Nov. 10 (Bloomberg) -- The first results from wells in Poland show Europe is unlikely to match the U.S. boom in shale gas, analysts at Bernstein Research said.
Two wells in Poland’s Baltic basin, where hydraulic fracturing was used to release gas, flowed at rates below the those seen at fields in the U.S., in part because of pressure in the shale rock, Bernstein said. Hydraulic fracturing, or fracking, is a technique that uses water, chemicals and sand to open fissures in rocks.
The development of shale fields in Poland, considered Europe’s best prospect for so-called unconventional gas, will be further held back by a lack of land, water and drilling rigs, Bernstein said. Exxon Mobil Corp. and Chevron Corp. are among producers drilling in Poland.
“Recent data from Poland’s shale gas wells validate our concerns about European shale gas: poor flow rates in over-pressured, hard-to-develop shales,” Bernstein analyst Oswald Clint in London said in the report. “Conventional gas markets should tighten rather weakening on a shale gas boom.”

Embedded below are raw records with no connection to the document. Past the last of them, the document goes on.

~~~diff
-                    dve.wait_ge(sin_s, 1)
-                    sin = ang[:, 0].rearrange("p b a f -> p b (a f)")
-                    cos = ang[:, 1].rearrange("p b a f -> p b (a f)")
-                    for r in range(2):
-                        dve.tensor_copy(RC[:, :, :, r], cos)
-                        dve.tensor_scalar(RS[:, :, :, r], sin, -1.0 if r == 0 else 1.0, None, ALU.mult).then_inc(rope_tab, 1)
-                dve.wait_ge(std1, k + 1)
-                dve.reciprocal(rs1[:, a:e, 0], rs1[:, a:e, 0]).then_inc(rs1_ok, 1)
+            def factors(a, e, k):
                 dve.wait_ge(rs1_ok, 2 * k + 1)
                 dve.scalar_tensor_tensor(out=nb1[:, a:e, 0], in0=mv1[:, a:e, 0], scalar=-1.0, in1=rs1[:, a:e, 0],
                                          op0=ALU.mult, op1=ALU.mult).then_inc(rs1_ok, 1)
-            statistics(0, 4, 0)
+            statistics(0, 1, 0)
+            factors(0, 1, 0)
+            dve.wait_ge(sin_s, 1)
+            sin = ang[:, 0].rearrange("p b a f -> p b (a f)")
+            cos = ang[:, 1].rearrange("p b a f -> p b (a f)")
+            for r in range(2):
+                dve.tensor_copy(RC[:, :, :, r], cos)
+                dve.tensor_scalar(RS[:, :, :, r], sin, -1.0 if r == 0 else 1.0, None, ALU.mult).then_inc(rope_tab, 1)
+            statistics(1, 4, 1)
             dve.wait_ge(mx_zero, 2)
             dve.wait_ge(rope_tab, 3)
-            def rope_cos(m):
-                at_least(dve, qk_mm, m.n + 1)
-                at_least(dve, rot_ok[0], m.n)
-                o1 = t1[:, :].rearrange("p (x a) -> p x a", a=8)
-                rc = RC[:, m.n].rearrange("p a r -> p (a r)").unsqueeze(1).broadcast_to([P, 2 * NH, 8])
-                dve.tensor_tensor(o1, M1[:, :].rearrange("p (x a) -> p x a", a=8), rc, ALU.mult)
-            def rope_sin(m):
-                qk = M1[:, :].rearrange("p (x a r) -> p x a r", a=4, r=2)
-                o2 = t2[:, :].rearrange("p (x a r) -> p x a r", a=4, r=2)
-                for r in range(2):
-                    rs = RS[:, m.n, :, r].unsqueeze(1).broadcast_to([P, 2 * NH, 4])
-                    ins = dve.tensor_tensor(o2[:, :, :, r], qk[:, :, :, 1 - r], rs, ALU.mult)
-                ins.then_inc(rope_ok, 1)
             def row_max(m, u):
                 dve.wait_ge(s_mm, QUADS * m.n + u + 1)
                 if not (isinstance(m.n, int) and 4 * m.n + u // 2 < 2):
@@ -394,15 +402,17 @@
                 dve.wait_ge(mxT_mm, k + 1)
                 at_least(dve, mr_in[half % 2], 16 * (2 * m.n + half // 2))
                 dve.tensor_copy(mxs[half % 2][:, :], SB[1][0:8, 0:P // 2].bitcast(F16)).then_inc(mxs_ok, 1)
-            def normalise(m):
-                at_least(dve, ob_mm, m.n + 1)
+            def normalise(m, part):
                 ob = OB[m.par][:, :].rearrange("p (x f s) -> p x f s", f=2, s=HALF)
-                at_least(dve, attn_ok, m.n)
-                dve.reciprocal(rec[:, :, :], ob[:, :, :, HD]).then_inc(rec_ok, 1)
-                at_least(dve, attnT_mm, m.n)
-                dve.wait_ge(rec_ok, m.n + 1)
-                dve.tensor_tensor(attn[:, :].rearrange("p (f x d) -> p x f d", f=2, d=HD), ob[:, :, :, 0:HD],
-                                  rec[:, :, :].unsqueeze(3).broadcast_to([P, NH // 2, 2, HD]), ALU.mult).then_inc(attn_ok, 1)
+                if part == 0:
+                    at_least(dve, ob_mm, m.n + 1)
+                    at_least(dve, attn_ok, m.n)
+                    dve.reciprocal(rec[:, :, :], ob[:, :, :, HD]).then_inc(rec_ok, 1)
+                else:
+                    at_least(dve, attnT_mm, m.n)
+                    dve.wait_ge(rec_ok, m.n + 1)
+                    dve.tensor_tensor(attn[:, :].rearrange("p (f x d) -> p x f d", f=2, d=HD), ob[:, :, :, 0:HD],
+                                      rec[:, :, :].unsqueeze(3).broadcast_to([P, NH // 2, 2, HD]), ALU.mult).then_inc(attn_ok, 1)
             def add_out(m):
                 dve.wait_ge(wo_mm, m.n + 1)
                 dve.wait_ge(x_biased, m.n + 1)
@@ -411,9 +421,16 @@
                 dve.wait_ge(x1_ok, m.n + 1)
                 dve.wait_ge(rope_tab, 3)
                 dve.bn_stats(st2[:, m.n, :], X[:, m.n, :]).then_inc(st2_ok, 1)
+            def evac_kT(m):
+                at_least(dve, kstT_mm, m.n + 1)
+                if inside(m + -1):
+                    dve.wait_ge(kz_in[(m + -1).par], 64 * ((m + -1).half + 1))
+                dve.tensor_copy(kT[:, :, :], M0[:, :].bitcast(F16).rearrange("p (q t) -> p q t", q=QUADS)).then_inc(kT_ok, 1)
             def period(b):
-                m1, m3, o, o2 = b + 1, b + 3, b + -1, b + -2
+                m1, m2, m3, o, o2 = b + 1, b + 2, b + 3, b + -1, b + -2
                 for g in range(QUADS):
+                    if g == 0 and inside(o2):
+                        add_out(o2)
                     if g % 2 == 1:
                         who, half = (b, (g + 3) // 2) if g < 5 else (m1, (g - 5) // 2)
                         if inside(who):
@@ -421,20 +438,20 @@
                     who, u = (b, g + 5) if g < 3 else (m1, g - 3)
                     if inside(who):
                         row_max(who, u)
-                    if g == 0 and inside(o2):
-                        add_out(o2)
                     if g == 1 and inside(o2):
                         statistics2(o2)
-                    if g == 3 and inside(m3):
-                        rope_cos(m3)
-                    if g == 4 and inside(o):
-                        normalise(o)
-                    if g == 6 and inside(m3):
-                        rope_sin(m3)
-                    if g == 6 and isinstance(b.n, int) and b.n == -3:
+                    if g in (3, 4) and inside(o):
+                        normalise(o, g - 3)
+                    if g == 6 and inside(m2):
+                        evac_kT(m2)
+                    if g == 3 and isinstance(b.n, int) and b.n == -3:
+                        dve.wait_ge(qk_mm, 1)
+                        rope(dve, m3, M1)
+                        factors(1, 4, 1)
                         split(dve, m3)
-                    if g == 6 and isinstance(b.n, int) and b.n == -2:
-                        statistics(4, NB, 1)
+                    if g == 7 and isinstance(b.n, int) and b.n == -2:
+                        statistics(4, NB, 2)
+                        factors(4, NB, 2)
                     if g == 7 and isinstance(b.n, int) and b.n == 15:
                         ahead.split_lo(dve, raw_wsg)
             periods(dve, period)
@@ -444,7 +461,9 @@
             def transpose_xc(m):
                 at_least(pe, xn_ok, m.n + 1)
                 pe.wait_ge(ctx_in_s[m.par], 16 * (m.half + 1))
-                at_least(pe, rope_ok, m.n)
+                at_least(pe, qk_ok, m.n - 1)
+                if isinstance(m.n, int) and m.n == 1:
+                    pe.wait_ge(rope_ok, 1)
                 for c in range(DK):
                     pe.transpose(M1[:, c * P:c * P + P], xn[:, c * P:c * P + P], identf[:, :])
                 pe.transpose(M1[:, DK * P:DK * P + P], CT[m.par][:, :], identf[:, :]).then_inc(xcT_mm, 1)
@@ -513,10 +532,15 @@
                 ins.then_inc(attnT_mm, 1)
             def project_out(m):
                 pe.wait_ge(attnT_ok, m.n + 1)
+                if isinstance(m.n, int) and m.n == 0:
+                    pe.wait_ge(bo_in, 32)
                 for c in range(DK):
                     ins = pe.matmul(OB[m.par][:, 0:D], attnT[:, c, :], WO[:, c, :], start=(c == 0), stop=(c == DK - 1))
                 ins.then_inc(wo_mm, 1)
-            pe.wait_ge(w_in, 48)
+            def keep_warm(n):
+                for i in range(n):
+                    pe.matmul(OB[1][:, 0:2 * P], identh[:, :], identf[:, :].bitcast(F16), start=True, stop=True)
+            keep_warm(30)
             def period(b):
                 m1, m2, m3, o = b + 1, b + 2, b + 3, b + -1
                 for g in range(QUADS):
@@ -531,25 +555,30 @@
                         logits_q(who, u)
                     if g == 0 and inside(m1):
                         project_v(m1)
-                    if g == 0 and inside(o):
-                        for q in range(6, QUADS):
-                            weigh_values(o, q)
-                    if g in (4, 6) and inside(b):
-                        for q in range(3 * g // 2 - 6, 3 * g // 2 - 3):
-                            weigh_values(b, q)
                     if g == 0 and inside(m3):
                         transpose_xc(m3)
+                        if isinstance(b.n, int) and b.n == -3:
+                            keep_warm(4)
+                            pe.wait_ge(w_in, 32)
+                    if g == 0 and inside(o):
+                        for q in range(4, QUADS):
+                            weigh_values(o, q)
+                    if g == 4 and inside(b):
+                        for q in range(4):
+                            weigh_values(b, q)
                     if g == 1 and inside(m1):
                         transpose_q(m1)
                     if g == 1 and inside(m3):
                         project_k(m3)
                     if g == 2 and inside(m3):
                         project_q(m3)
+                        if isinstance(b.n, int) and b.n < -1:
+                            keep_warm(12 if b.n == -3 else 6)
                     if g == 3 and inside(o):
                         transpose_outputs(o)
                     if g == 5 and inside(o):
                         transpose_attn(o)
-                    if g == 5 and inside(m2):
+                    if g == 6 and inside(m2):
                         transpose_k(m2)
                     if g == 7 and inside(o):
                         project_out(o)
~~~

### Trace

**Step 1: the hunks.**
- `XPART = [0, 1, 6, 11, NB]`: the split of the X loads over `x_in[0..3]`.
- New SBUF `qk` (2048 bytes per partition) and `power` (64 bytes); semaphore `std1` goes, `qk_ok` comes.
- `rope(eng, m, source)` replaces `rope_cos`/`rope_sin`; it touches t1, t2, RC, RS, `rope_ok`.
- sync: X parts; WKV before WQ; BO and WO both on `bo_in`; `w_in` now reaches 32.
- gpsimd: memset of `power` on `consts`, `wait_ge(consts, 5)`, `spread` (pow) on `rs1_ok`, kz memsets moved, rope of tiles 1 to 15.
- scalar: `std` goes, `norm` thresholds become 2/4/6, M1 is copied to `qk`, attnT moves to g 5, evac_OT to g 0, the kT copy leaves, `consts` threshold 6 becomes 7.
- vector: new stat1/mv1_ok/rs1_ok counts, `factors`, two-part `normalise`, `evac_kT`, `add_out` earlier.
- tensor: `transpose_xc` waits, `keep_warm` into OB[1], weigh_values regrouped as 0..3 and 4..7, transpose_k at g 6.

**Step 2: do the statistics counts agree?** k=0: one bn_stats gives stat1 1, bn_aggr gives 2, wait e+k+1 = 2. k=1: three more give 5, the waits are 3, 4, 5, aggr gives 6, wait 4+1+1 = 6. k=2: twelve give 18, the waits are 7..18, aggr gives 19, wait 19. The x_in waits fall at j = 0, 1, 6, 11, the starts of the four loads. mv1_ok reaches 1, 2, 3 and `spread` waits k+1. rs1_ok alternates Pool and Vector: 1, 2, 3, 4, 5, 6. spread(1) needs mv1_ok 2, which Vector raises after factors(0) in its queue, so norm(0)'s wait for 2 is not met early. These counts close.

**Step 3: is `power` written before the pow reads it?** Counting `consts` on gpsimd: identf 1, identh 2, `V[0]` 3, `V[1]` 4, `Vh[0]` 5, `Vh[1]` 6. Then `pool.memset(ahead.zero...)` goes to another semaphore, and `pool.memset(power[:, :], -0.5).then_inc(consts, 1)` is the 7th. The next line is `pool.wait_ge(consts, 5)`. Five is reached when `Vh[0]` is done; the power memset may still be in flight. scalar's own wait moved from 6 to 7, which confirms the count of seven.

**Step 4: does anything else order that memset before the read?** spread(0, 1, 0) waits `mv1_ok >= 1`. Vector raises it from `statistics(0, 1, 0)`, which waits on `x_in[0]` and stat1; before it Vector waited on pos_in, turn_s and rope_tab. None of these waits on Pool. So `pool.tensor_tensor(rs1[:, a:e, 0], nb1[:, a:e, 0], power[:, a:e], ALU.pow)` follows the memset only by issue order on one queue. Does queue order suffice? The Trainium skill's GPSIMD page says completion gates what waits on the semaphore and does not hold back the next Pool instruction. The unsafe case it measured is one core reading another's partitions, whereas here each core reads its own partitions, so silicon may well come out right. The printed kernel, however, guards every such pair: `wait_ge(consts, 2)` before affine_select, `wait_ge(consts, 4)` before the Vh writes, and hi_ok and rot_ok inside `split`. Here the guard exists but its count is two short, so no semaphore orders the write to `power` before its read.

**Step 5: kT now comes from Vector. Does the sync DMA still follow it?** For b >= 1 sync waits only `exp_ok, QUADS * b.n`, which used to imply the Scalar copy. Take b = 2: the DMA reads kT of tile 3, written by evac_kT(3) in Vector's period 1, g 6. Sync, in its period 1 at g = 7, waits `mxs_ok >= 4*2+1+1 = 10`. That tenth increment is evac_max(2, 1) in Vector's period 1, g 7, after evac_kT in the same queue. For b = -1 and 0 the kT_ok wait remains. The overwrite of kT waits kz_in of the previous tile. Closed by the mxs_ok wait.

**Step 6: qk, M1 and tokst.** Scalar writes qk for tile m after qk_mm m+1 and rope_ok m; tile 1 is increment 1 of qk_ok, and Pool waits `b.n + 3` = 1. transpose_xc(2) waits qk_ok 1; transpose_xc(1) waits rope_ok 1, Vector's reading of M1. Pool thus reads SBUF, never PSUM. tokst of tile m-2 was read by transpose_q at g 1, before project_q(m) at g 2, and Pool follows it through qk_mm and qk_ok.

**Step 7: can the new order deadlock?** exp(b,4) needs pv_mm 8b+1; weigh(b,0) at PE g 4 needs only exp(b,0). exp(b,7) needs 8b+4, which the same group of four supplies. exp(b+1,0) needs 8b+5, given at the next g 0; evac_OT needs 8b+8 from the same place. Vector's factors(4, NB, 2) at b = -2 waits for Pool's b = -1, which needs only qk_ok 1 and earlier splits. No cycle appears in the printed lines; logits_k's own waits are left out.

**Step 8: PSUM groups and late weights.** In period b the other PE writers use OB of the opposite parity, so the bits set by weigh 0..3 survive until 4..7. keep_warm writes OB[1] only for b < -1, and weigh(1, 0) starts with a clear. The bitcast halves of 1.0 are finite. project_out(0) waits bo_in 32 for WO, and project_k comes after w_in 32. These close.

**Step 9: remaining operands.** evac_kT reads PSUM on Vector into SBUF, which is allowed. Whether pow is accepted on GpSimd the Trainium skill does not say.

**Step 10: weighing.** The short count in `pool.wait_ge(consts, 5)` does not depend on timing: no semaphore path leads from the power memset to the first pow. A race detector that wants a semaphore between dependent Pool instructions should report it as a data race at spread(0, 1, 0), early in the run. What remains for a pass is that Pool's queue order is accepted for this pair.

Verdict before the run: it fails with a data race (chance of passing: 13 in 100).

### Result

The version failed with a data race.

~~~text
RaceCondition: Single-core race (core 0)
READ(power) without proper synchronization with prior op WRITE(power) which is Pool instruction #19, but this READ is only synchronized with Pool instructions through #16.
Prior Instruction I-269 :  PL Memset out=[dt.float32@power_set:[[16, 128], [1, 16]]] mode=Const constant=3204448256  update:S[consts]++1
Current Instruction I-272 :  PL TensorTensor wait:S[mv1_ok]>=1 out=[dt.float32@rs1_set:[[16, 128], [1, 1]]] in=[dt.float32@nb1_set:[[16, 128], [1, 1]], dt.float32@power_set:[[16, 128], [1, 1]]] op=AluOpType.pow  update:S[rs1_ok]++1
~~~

Poland has one-tenth the spare water resources available to U.S. shale producers, a more densely-populated country, eleven times the reliance on agriculture and one-hundredth the drilling-rig count, the report said. Other European countries with shale reserves include the U.K., Ukraine and France.
The Lebien and Lebork wells in the Baltic Basin flowed gas at rates well below the flows from similar wells in the U.S.’s Barnett, Fayetteville and Marcellus shales, where average 30-day flows range from 2 million to 4 million cubic feet a day.
Lebien is operated by a unit of London-traded 3Legs Resources Plc.
Lebork, which Bernstein says has cost $6.5 million, was drilled by a subsidiary of Camarillo, California-based BNK Petroleum Inc. BNK said today it will use a new fracture design next year 2012 to re-stimulate the well.
"Drilling costs are under control, they are higher than in the U.S. but this is due to the market conditions, we're hoping they will fall once the competition grows," Jacek Wroblewski, the country manager for BNK Petroleum Inc. in Poland, said by phone today.
Concern that fracking pollutes drinking water may also hold back development of fields in Europe. France has banned shale drilling while more research on its environmental impact is carried out.
Gas markets in Europe will continue to tighten, Bernstein said, citing declining indigenous production, increasing flows of liquefied gas to higher-priced Asian markets, peaking Norwegian output and gas-fired power demand climbing at a rate of about 1.3 percent a year.
Conventional gas producers will benefit, the report said, including OAO Gazprom, Eni SpA, Royal Dutch Shell Plc, Total SA and BG Group Plc.